» **GIVEN DATA**
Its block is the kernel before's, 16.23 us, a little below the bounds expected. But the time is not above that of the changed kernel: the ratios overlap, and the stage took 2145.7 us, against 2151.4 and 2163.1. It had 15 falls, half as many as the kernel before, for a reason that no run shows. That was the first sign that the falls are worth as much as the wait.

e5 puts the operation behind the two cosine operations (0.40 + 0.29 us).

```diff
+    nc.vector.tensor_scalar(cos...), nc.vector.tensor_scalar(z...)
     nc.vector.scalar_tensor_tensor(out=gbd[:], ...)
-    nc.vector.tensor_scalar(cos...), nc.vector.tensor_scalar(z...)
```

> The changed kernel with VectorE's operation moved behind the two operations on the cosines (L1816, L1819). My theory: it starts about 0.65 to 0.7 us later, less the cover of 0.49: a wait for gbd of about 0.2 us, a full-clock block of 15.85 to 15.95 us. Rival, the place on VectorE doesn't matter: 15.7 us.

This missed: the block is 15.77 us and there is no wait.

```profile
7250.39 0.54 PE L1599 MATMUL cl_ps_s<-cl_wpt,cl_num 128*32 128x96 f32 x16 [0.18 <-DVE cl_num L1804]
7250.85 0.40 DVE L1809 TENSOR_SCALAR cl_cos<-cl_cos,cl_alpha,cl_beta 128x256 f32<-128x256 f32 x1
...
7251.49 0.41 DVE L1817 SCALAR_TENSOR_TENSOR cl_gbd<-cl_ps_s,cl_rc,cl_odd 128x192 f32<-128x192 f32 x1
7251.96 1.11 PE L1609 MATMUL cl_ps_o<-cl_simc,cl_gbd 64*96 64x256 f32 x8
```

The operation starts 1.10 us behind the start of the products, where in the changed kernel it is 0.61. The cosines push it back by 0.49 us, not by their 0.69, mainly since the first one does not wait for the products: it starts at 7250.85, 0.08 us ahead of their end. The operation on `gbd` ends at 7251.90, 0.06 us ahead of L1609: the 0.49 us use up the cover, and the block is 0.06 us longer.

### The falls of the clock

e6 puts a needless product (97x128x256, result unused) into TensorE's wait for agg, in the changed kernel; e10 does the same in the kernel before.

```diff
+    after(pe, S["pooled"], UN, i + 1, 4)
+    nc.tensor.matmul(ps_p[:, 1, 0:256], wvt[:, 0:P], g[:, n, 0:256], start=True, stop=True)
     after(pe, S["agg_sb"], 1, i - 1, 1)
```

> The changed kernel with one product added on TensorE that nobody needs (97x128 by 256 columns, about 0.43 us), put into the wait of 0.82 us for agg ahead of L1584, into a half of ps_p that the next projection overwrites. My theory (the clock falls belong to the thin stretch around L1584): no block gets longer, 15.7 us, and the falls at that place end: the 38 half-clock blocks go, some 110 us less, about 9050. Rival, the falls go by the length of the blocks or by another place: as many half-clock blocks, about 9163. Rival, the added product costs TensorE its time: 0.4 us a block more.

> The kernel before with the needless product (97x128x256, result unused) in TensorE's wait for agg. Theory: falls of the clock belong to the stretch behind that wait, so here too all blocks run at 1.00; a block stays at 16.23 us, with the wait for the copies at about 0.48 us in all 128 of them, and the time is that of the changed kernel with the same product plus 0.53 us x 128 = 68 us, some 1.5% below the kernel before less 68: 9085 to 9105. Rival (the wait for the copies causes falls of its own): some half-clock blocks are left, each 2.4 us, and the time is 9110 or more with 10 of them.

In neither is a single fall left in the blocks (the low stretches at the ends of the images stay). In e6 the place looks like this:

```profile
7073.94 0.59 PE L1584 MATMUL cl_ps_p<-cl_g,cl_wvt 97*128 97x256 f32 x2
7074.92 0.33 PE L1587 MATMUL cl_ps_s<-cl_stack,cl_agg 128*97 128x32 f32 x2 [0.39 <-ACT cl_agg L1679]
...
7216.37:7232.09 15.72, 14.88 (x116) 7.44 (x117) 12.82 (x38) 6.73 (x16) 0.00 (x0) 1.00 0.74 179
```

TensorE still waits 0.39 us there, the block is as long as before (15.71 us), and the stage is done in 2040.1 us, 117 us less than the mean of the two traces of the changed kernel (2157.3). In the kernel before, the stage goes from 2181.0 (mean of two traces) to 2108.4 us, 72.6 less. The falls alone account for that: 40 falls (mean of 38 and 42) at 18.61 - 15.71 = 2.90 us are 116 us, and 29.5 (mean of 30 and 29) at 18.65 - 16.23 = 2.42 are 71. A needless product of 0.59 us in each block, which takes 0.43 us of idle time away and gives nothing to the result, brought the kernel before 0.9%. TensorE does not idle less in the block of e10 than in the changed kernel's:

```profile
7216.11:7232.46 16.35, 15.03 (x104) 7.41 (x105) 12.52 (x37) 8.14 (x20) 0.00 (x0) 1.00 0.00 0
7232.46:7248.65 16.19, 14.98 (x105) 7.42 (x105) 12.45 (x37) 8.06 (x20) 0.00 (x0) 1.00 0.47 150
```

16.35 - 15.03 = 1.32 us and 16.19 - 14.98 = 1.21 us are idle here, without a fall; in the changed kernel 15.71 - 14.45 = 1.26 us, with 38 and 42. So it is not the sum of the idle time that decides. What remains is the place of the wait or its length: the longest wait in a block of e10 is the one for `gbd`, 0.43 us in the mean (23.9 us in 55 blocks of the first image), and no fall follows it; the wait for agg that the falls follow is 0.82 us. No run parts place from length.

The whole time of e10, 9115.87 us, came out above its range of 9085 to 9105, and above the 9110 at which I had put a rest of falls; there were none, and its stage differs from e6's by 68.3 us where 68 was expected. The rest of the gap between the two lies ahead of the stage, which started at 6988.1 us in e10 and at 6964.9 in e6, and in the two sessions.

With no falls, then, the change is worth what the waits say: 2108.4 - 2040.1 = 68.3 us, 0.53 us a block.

» **ASSIGNED TASK**
Reproduce only this range: the first line of the data above through the line with "matter: 15.7 us.", both included, exactly as written.

» **EXPECTED ANSWER**
Its block is the kernel before's, 16.23 us, a little below the bounds expected. But the time is not above that of the changed kernel: the ratios overlap, and the stage took 2145.7 us, against 2151.4 and 2163.1. It had 15 falls, half as many as the kernel before, for a reason that no run shows. That was the first sign that the falls are worth as much as the wait.

e5 puts the operation behind the two cosine operations (0.40 + 0.29 us).

```diff
+    nc.vector.tensor_scalar(cos...), nc.vector.tensor_scalar(z...)
     nc.vector.scalar_tensor_tensor(out=gbd[:], ...)
-    nc.vector.tensor_scalar(cos...), nc.vector.tensor_scalar(z...)
```

> The changed kernel with VectorE's operation moved behind the two operations on the cosines (L1816, L1819). My theory: it starts about 0.65 to 0.7 us later, less the cover of 0.49: a wait for gbd of about 0.2 us, a full-clock block of 15.85 to 15.95 us. Rival, the place on VectorE doesn't matter: 15.7 us.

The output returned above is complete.